-------- DATA --------
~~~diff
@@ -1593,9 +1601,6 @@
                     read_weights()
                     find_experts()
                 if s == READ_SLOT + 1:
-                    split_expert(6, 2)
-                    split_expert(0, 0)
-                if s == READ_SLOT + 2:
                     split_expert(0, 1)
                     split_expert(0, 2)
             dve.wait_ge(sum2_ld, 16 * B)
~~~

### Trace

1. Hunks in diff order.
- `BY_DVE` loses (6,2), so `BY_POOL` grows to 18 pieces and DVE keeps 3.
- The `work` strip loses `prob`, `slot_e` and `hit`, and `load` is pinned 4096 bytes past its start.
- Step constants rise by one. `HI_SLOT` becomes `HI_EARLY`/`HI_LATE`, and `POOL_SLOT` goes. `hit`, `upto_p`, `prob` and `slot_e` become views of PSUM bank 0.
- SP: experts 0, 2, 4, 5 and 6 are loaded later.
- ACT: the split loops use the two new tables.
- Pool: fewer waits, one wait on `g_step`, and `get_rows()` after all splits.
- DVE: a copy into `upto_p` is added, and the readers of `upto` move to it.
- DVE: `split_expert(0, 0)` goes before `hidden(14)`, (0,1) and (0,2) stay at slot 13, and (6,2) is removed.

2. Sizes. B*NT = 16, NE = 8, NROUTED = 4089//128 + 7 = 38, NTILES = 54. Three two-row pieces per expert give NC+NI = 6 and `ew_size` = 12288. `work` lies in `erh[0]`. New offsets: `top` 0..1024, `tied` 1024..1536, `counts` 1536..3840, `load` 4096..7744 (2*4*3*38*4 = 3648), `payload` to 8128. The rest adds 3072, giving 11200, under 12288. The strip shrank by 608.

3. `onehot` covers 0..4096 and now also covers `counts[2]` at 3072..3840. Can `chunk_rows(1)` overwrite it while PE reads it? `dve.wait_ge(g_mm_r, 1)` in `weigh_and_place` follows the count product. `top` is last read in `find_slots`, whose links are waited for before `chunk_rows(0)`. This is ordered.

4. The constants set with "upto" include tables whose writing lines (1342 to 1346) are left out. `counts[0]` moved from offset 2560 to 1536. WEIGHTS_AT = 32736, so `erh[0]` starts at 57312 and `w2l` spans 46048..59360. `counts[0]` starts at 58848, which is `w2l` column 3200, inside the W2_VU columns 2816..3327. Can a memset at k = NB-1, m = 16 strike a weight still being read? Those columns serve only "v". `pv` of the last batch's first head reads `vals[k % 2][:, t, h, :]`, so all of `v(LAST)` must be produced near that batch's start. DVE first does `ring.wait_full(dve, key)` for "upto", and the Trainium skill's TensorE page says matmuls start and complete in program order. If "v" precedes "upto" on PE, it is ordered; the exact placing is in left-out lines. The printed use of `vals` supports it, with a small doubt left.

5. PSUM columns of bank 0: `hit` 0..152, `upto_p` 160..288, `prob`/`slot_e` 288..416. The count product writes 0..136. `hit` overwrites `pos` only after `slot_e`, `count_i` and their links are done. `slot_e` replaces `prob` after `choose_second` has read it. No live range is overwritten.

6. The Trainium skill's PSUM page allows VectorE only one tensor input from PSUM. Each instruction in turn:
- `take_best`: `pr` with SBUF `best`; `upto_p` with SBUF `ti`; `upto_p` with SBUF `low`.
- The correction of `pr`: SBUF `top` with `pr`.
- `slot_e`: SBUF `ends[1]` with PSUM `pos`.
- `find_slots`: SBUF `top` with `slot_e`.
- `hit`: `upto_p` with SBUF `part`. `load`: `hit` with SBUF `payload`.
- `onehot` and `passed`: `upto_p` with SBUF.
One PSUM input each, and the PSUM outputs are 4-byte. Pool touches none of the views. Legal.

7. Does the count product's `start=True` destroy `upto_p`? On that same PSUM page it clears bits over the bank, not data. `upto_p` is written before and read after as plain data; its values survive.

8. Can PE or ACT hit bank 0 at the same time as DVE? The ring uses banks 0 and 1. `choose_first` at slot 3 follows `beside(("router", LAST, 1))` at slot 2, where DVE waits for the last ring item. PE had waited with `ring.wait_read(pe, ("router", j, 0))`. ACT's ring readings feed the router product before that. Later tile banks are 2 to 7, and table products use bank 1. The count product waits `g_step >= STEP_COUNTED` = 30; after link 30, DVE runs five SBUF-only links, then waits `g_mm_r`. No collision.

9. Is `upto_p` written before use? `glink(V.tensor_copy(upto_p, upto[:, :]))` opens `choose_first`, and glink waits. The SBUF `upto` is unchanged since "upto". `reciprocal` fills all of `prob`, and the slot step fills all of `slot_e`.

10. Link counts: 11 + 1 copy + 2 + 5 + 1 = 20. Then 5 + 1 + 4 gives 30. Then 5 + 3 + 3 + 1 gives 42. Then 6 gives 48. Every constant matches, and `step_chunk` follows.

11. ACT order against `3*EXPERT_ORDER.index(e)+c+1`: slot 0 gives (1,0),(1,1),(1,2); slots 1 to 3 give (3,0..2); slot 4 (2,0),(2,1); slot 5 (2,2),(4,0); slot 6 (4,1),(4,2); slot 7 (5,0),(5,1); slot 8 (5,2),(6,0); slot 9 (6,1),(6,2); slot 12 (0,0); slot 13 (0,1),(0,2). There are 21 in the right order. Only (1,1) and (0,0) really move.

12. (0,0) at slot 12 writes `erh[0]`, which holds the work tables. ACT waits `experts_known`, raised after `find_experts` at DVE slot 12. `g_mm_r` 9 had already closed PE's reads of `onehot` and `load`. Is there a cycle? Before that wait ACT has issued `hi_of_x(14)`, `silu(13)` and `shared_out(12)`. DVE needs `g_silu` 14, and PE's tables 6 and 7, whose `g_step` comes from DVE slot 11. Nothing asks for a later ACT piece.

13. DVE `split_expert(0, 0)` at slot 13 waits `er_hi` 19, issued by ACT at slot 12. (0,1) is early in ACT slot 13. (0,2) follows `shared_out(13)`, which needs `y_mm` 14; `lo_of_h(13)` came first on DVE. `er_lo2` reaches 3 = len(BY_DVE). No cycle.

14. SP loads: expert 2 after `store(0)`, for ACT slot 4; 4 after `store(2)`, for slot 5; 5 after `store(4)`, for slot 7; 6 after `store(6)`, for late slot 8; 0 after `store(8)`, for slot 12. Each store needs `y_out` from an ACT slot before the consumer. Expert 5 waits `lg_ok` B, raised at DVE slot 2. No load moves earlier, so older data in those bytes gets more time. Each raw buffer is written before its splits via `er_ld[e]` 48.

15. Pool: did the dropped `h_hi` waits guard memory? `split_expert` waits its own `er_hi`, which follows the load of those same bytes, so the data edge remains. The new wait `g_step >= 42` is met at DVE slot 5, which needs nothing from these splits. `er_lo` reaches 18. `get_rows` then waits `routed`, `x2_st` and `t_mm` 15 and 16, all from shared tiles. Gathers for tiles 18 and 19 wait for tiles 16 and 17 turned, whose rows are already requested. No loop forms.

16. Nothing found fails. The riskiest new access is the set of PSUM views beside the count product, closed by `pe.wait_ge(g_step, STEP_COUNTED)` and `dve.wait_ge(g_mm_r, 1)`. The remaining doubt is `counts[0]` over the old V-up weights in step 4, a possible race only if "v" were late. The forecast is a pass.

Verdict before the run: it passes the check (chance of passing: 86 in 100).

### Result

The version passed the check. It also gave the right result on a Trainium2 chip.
--------
> **WHAT TO PRODUCE**:
I would like the records restated exactly, with every line intact.

> **TASK OUTPUT**:
~~~diff
@@ -1593,9 +1601,6 @@
                     read_weights()
                     find_experts()
                 if s == READ_SLOT + 1:
-                    split_expert(6, 2)
-                    split_expert(0, 0)
-                if s == READ_SLOT + 2:
                     split_expert(0, 1)
                     split_expert(0, 2)
             dve.wait_ge(sum2_ld, 16 * B)
~~~

### Trace

1. Hunks in diff order.
- `BY_DVE` loses (6,2), so `BY_POOL` grows to 18 pieces and DVE keeps 3.
- The `work` strip loses `prob`, `slot_e` and `hit`, and `load` is pinned 4096 bytes past its start.
- Step constants rise by one. `HI_SLOT` becomes `HI_EARLY`/`HI_LATE`, and `POOL_SLOT` goes. `hit`, `upto_p`, `prob` and `slot_e` become views of PSUM bank 0.
- SP: experts 0, 2, 4, 5 and 6 are loaded later.
- ACT: the split loops use the two new tables.
- Pool: fewer waits, one wait on `g_step`, and `get_rows()` after all splits.
- DVE: a copy into `upto_p` is added, and the readers of `upto` move to it.
- DVE: `split_expert(0, 0)` goes before `hidden(14)`, (0,1) and (0,2) stay at slot 13, and (6,2) is removed.

2. Sizes. B*NT = 16, NE = 8, NROUTED = 4089//128 + 7 = 38, NTILES = 54. Three two-row pieces per expert give NC+NI = 6 and `ew_size` = 12288. `work` lies in `erh[0]`. New offsets: `top` 0..1024, `tied` 1024..1536, `counts` 1536..3840, `load` 4096..7744 (2*4*3*38*4 = 3648), `payload` to 8128. The rest adds 3072, giving 11200, under 12288. The strip shrank by 608.

3. `onehot` covers 0..4096 and now also covers `counts[2]` at 3072..3840. Can `chunk_rows(1)` overwrite it while PE reads it? `dve.wait_ge(g_mm_r, 1)` in `weigh_and_place` follows the count product. `top` is last read in `find_slots`, whose links are waited for before `chunk_rows(0)`. This is ordered.

4. The constants set with "upto" include tables whose writing lines (1342 to 1346) are left out. `counts[0]` moved from offset 2560 to 1536. WEIGHTS_AT = 32736, so `erh[0]` starts at 57312 and `w2l` spans 46048..59360. `counts[0]` starts at 58848, which is `w2l` column 3200, inside the W2_VU columns 2816..3327. Can a memset at k = NB-1, m = 16 strike a weight still being read? Those columns serve only "v". `pv` of the last batch's first head reads `vals[k % 2][:, t, h, :]`, so all of `v(LAST)` must be produced near that batch's start. DVE first does `ring.wait_full(dve, key)` for "upto", and the Trainium skill's TensorE page says matmuls start and complete in program order. If "v" precedes "upto" on PE, it is ordered; the exact placing is in left-out lines. The printed use of `vals` supports it, with a small doubt left.

5. PSUM columns of bank 0: `hit` 0..152, `upto_p` 160..288, `prob`/`slot_e` 288..416. The count product writes 0..136. `hit` overwrites `pos` only after `slot_e`, `count_i` and their links are done. `slot_e` replaces `prob` after `choose_second` has read it. No live range is overwritten.

6. The Trainium skill's PSUM page allows VectorE only one tensor input from PSUM. Each instruction in turn:
- `take_best`: `pr` with SBUF `best`; `upto_p` with SBUF `ti`; `upto_p` with SBUF `low`.
- The correction of `pr`: SBUF `top` with `pr`.
- `slot_e`: SBUF `ends[1]` with PSUM `pos`.
- `find_slots`: SBUF `top` with `slot_e`.
- `hit`: `upto_p` with SBUF `part`. `load`: `hit` with SBUF `payload`.
- `onehot` and `passed`: `upto_p` with SBUF.
One PSUM input each, and the PSUM outputs are 4-byte. Pool touches none of the views. Legal.

7. Does the count product's `start=True` destroy `upto_p`? On that same PSUM page it clears bits over the bank, not data. `upto_p` is written before and read after as plain data; its values survive.

8. Can PE or ACT hit bank 0 at the same time as DVE? The ring uses banks 0 and 1. `choose_first` at slot 3 follows `beside(("router", LAST, 1))` at slot 2, where DVE waits for the last ring item. PE had waited with `ring.wait_read(pe, ("router", j, 0))`. ACT's ring readings feed the router product before that. Later tile banks are 2 to 7, and table products use bank 1. The count product waits `g_step >= STEP_COUNTED` = 30; after link 30, DVE runs five SBUF-only links, then waits `g_mm_r`. No collision.

9. Is `upto_p` written before use? `glink(V.tensor_copy(upto_p, upto[:, :]))` opens `choose_first`, and glink waits. The SBUF `upto` is unchanged since "upto". `reciprocal` fills all of `prob`, and the slot step fills all of `slot_e`.

10. Link counts: 11 + 1 copy + 2 + 5 + 1 = 20. Then 5 + 1 + 4 gives 30. Then 5 + 3 + 3 + 1 gives 42. Then 6 gives 48. Every constant matches, and `step_chunk` follows.

11. ACT order against `3*EXPERT_ORDER.index(e)+c+1`: slot 0 gives (1,0),(1,1),(1,2); slots 1 to 3 give (3,0..2); slot 4 (2,0),(2,1); slot 5 (2,2),(4,0); slot 6 (4,1),(4,2); slot 7 (5,0),(5,1); slot 8 (5,2),(6,0); slot 9 (6,1),(6,2); slot 12 (0,0); slot 13 (0,1),(0,2). There are 21 in the right order. Only (1,1) and (0,0) really move.

12. (0,0) at slot 12 writes `erh[0]`, which holds the work tables. ACT waits `experts_known`, raised after `find_experts` at DVE slot 12. `g_mm_r` 9 had already closed PE's reads of `onehot` and `load`. Is there a cycle? Before that wait ACT has issued `hi_of_x(14)`, `silu(13)` and `shared_out(12)`. DVE needs `g_silu` 14, and PE's tables 6 and 7, whose `g_step` comes from DVE slot 11. Nothing asks for a later ACT piece.

13. DVE `split_expert(0, 0)` at slot 13 waits `er_hi` 19, issued by ACT at slot 12. (0,1) is early in ACT slot 13. (0,2) follows `shared_out(13)`, which needs `y_mm` 14; `lo_of_h(13)` came first on DVE. `er_lo2` reaches 3 = len(BY_DVE). No cycle.

14. SP loads: expert 2 after `store(0)`, for ACT slot 4; 4 after `store(2)`, for slot 5; 5 after `store(4)`, for slot 7; 6 after `store(6)`, for late slot 8; 0 after `store(8)`, for slot 12. Each store needs `y_out` from an ACT slot before the consumer. Expert 5 waits `lg_ok` B, raised at DVE slot 2. No load moves earlier, so older data in those bytes gets more time. Each raw buffer is written before its splits via `er_ld[e]` 48.

15. Pool: did the dropped `h_hi` waits guard memory? `split_expert` waits its own `er_hi`, which follows the load of those same bytes, so the data edge remains. The new wait `g_step >= 42` is met at DVE slot 5, which needs nothing from these splits. `er_lo` reaches 18. `get_rows` then waits `routed`, `x2_st` and `t_mm` 15 and 16, all from shared tiles. Gathers for tiles 18 and 19 wait for tiles 16 and 17 turned, whose rows are already requested. No loop forms.

16. Nothing found fails. The riskiest new access is the set of PSUM views beside the count product, closed by `pe.wait_ge(g_step, STEP_COUNTED)` and `dve.wait_ge(g_mm_r, 1)`. The remaining doubt is `counts[0]` over the old V-up weights in step 4, a possible race only if "v" were late. The forecast is a pass.

Verdict before the run: it passes the check (chance of passing: 86 in 100).

### Result

The version passed the check. It also gave the right result on a Trainium2 chip.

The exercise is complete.